- **Task directions**
Find each line in the records below that contains the word "which", and copy it out.

- **Data shown**
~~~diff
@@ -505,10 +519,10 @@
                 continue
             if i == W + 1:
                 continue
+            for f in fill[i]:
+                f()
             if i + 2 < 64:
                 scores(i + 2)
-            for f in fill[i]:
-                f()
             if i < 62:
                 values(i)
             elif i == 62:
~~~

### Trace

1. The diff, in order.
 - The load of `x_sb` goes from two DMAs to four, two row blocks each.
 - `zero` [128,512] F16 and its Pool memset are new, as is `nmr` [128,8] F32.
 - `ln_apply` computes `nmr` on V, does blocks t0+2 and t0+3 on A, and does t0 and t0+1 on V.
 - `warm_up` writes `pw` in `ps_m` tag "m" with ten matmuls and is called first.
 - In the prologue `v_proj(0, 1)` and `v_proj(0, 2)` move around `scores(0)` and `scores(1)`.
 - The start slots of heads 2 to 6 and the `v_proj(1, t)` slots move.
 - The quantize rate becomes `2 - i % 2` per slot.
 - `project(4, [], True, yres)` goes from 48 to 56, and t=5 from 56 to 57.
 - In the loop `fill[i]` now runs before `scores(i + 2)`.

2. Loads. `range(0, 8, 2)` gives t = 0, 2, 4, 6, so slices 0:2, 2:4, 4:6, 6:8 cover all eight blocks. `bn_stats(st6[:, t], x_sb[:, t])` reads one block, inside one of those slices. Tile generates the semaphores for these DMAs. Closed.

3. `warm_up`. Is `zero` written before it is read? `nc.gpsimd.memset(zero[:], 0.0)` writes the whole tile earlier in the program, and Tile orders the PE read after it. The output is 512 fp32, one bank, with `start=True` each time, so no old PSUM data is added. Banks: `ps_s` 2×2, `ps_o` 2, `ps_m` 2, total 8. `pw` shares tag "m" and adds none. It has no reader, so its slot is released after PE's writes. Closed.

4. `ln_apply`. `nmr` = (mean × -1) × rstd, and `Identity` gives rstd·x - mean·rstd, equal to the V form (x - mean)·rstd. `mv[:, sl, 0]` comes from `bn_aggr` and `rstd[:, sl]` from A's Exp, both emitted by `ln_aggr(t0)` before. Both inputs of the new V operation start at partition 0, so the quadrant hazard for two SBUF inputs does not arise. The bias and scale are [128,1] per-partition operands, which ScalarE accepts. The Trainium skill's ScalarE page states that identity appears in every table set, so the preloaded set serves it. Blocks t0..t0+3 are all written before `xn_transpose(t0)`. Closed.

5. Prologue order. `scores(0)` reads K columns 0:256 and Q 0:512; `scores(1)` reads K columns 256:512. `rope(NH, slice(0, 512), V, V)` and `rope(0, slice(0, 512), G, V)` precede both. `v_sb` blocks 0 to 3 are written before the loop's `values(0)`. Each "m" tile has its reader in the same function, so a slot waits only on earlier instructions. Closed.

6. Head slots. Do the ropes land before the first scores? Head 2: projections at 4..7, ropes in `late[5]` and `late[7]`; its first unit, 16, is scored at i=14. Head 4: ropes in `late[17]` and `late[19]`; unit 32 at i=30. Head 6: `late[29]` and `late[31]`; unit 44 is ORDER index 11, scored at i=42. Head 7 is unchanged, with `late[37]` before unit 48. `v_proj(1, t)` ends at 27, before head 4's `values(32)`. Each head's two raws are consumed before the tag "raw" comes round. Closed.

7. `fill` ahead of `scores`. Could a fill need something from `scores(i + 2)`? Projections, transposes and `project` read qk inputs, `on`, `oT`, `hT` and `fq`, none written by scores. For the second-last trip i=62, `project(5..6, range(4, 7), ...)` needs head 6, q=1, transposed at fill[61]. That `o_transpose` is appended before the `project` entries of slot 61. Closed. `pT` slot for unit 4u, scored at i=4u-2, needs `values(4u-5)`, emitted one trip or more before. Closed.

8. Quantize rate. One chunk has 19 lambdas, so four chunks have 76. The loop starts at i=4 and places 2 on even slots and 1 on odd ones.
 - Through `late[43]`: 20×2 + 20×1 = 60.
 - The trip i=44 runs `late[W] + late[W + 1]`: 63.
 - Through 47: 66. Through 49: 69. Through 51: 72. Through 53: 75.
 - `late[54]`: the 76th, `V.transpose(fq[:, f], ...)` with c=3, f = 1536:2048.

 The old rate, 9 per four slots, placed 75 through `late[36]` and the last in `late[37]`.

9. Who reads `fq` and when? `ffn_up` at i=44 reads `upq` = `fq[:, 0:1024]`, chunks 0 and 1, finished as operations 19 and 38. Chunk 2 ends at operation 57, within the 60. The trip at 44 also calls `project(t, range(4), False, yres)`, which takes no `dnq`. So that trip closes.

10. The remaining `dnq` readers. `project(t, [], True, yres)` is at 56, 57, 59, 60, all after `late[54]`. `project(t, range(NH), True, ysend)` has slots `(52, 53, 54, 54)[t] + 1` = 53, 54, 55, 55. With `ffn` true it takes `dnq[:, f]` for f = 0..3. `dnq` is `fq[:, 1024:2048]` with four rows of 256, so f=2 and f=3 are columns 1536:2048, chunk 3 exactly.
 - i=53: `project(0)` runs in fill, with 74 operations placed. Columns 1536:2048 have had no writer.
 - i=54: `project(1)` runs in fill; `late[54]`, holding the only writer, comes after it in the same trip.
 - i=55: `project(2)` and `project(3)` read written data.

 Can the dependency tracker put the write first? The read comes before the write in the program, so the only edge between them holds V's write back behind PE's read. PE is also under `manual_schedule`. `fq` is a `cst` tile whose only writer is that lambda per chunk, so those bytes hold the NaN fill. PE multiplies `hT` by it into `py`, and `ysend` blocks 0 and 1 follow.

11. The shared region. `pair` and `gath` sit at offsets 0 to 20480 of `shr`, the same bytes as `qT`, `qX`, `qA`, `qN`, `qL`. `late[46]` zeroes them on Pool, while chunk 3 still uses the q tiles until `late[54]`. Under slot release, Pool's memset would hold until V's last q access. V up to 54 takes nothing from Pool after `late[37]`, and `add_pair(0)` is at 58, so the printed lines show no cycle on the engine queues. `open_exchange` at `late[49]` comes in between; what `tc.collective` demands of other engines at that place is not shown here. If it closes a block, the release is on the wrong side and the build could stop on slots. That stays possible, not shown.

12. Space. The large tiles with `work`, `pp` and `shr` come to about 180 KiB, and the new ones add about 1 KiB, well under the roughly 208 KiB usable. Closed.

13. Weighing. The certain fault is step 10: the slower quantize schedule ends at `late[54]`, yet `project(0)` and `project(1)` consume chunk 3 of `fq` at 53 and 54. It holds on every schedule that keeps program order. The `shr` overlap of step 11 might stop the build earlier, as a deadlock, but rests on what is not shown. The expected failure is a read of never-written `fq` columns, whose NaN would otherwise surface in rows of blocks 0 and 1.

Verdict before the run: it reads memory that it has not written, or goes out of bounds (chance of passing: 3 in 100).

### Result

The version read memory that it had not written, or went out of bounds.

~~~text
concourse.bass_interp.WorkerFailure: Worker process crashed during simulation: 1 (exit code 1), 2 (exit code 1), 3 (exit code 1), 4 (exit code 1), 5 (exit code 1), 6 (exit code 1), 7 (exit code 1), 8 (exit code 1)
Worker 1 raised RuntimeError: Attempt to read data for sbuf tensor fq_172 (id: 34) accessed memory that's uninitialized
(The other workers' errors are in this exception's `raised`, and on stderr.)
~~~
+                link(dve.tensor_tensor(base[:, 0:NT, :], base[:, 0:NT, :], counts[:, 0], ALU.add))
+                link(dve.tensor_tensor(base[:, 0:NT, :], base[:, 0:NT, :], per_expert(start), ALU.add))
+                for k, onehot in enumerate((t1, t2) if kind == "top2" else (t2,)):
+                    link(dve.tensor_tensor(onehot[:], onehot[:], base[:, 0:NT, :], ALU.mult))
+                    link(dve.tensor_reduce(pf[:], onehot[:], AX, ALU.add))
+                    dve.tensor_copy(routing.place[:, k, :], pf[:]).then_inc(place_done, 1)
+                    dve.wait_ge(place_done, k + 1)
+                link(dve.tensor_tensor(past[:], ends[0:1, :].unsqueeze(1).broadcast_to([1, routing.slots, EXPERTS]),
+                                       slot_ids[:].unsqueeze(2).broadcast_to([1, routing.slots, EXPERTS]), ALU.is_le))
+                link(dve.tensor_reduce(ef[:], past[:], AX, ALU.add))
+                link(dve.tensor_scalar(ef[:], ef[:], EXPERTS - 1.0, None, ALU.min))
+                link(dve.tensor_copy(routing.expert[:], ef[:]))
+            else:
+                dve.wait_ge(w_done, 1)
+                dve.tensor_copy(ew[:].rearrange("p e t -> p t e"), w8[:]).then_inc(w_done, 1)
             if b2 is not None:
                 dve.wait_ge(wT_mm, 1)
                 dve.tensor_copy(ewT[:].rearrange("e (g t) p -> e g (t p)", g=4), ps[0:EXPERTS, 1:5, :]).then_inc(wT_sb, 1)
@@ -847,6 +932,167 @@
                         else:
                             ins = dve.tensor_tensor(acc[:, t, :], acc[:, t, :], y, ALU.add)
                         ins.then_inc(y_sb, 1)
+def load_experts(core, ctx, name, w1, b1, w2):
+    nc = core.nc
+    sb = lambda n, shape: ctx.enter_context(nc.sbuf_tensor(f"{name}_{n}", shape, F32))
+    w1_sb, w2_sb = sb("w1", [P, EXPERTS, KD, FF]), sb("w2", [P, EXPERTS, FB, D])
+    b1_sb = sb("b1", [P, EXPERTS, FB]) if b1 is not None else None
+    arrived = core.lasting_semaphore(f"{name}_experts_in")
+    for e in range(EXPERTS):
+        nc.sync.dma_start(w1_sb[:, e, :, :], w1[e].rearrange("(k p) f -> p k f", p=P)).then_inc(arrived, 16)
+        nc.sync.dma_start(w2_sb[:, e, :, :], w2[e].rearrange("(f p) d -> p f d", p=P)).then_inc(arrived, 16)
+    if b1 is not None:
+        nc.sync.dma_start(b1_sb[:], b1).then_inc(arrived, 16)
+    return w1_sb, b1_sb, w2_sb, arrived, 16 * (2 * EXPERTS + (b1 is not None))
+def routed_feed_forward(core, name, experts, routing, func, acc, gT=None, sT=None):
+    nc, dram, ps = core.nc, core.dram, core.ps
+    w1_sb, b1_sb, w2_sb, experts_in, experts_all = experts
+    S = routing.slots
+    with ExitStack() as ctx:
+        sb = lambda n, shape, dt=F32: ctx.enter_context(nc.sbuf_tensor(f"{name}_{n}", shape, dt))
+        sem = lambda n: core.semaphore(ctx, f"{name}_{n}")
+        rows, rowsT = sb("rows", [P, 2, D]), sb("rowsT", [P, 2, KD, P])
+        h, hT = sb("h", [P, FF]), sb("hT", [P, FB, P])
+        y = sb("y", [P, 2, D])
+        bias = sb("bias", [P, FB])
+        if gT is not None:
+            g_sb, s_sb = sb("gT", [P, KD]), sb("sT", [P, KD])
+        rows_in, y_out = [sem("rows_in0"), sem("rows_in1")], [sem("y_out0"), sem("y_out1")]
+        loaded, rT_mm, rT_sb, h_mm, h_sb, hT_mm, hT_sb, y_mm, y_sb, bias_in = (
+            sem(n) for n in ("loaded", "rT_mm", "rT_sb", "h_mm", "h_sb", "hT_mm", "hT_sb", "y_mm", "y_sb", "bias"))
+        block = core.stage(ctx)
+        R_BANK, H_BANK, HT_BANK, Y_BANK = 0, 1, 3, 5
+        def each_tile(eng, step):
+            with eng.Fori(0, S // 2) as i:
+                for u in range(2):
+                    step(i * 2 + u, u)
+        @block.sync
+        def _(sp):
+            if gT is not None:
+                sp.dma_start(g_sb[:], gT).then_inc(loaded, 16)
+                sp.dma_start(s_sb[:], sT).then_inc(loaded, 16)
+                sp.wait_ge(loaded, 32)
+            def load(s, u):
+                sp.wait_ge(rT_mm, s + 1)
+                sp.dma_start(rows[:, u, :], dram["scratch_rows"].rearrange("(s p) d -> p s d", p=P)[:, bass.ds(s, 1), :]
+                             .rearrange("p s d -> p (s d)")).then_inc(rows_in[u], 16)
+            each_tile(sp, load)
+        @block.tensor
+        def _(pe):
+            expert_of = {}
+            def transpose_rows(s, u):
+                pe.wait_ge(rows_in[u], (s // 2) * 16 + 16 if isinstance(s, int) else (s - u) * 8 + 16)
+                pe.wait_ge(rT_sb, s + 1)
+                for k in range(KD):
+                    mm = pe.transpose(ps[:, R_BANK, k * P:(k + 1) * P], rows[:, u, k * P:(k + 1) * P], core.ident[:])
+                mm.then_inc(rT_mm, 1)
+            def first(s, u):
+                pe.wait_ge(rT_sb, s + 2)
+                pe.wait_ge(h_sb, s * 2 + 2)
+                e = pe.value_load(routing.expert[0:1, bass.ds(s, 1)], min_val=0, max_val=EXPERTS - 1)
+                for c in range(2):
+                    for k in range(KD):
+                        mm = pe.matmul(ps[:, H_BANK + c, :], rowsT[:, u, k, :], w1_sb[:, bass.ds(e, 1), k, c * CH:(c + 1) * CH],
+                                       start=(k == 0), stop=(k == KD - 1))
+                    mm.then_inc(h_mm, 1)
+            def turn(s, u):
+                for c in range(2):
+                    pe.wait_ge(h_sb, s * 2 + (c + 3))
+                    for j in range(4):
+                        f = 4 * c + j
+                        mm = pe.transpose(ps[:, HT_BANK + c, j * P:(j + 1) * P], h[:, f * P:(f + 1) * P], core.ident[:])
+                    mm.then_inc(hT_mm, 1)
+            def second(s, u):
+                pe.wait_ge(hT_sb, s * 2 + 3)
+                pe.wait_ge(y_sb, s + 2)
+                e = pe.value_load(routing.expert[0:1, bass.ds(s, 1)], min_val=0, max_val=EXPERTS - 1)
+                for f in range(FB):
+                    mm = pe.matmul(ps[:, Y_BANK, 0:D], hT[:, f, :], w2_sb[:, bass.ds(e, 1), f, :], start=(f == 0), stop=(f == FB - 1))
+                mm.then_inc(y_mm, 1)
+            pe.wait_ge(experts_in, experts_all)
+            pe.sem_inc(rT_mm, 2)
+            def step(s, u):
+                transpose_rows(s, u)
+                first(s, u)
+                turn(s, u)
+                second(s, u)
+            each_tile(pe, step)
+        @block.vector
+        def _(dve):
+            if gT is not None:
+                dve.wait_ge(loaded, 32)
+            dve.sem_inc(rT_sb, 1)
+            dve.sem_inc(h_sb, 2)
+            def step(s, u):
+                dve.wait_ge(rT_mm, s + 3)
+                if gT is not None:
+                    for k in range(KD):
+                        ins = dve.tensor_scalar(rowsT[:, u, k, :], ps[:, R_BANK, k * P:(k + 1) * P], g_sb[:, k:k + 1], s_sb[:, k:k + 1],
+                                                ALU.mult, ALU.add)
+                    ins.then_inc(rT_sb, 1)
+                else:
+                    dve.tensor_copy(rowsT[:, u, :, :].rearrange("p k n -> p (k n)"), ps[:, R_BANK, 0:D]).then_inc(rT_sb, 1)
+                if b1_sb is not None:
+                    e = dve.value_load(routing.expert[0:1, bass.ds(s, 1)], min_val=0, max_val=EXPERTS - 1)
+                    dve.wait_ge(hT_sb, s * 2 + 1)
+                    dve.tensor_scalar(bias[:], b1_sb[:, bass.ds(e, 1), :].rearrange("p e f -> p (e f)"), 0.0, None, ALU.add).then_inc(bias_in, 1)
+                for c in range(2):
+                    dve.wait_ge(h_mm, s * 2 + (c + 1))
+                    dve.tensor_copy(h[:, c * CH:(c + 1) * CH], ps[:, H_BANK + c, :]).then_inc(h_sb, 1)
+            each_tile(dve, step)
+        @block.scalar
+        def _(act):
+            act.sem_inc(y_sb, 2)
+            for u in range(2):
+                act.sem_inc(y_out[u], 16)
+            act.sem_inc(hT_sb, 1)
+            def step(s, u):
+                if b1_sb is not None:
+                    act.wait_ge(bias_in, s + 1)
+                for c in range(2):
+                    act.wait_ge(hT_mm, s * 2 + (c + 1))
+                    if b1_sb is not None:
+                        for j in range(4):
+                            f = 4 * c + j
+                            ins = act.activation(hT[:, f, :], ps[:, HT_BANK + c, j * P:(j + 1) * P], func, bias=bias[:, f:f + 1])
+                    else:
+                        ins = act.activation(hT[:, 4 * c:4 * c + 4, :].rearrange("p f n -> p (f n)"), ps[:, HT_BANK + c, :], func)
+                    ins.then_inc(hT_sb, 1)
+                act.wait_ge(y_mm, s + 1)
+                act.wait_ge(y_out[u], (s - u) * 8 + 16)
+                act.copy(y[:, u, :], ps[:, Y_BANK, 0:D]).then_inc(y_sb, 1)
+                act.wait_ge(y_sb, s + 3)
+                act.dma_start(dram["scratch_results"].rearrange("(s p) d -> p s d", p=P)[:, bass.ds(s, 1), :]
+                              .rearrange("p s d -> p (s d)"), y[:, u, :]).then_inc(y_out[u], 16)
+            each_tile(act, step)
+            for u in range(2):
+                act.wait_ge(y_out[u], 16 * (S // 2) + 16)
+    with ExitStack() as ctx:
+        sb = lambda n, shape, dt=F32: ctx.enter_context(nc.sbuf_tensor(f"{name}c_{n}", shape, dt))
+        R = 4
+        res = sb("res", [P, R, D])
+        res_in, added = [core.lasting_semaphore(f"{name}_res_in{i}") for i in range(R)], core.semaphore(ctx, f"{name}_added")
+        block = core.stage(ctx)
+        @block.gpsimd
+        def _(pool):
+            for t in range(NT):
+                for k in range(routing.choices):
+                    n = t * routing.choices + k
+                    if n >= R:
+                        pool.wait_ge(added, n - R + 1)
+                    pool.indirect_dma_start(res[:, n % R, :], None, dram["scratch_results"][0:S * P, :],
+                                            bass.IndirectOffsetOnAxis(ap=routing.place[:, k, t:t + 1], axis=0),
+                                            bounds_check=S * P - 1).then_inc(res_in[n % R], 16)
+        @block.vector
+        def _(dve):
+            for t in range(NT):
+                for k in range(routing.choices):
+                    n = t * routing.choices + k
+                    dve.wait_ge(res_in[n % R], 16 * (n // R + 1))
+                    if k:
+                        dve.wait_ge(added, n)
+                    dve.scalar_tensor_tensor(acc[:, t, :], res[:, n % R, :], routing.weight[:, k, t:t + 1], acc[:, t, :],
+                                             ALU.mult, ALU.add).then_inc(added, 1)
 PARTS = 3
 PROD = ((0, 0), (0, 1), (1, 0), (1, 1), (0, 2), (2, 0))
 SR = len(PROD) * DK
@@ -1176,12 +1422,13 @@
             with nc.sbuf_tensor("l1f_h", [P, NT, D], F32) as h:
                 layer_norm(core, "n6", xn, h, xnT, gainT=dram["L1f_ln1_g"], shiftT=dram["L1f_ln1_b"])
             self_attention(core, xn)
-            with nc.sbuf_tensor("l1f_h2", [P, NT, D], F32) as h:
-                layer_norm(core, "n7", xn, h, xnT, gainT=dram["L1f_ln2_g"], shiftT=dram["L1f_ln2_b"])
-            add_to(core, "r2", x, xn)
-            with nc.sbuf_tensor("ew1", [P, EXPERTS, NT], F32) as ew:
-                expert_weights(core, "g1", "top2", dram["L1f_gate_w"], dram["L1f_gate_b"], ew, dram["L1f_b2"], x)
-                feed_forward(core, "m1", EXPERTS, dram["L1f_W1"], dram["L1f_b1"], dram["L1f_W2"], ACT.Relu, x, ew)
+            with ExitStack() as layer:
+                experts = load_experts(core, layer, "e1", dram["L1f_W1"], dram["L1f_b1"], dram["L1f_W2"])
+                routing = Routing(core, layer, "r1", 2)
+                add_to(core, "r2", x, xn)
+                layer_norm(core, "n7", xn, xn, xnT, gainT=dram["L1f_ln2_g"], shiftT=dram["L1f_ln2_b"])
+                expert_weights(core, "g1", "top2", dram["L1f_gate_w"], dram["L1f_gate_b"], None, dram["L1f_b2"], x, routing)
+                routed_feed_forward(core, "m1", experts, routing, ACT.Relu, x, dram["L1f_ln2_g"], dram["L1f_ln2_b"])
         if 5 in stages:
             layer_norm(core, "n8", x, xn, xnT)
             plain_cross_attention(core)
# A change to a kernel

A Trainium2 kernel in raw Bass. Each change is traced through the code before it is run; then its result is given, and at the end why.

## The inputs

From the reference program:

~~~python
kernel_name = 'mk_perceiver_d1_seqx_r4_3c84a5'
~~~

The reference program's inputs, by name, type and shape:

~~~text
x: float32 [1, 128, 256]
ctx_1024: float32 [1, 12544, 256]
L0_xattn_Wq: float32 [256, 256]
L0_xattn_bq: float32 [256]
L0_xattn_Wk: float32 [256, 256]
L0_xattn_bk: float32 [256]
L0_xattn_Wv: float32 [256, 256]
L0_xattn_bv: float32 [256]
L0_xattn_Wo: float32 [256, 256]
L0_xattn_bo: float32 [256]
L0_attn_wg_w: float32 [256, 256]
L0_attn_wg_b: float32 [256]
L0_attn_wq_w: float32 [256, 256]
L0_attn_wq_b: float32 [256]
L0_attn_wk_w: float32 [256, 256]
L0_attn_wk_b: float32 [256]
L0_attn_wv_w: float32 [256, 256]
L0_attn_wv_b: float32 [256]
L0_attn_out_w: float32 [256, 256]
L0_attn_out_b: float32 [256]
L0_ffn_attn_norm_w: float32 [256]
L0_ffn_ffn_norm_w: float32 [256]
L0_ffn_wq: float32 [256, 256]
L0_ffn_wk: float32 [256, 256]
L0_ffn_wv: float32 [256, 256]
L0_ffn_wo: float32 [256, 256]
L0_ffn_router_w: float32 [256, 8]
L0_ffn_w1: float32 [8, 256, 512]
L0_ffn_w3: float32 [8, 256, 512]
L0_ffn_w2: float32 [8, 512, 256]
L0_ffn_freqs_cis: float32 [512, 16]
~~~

- **Result of the task**
4. `ln_apply`. `nmr` = (mean × -1) × rstd, and `Identity` gives rstd·x - mean·rstd, equal to the V form (x - mean)·rstd. `mv[:, sl, 0]` comes from `bn_aggr` and `rstd[:, sl]` from A's Exp, both emitted by `ln_aggr(t0)` before. Both inputs of the new V operation start at partition 0, so the quadrant hazard for two SBUF inputs does not arise. The bias and scale are [128,1] per-partition operands, which ScalarE accepts. The Trainium skill's ScalarE page states that identity appears in every table set, so the preloaded set serves it. Blocks t0..t0+3 are all written before `xn_transpose(t0)`. Closed.
9. Who reads `fq` and when? `ffn_up` at i=44 reads `upq` = `fq[:, 0:1024]`, chunks 0 and 1, finished as operations 19 and 38. Chunk 2 ends at operation 57, within the 60. The trip at 44 also calls `project(t, range(4), False, yres)`, which takes no `dnq`. So that trip closes.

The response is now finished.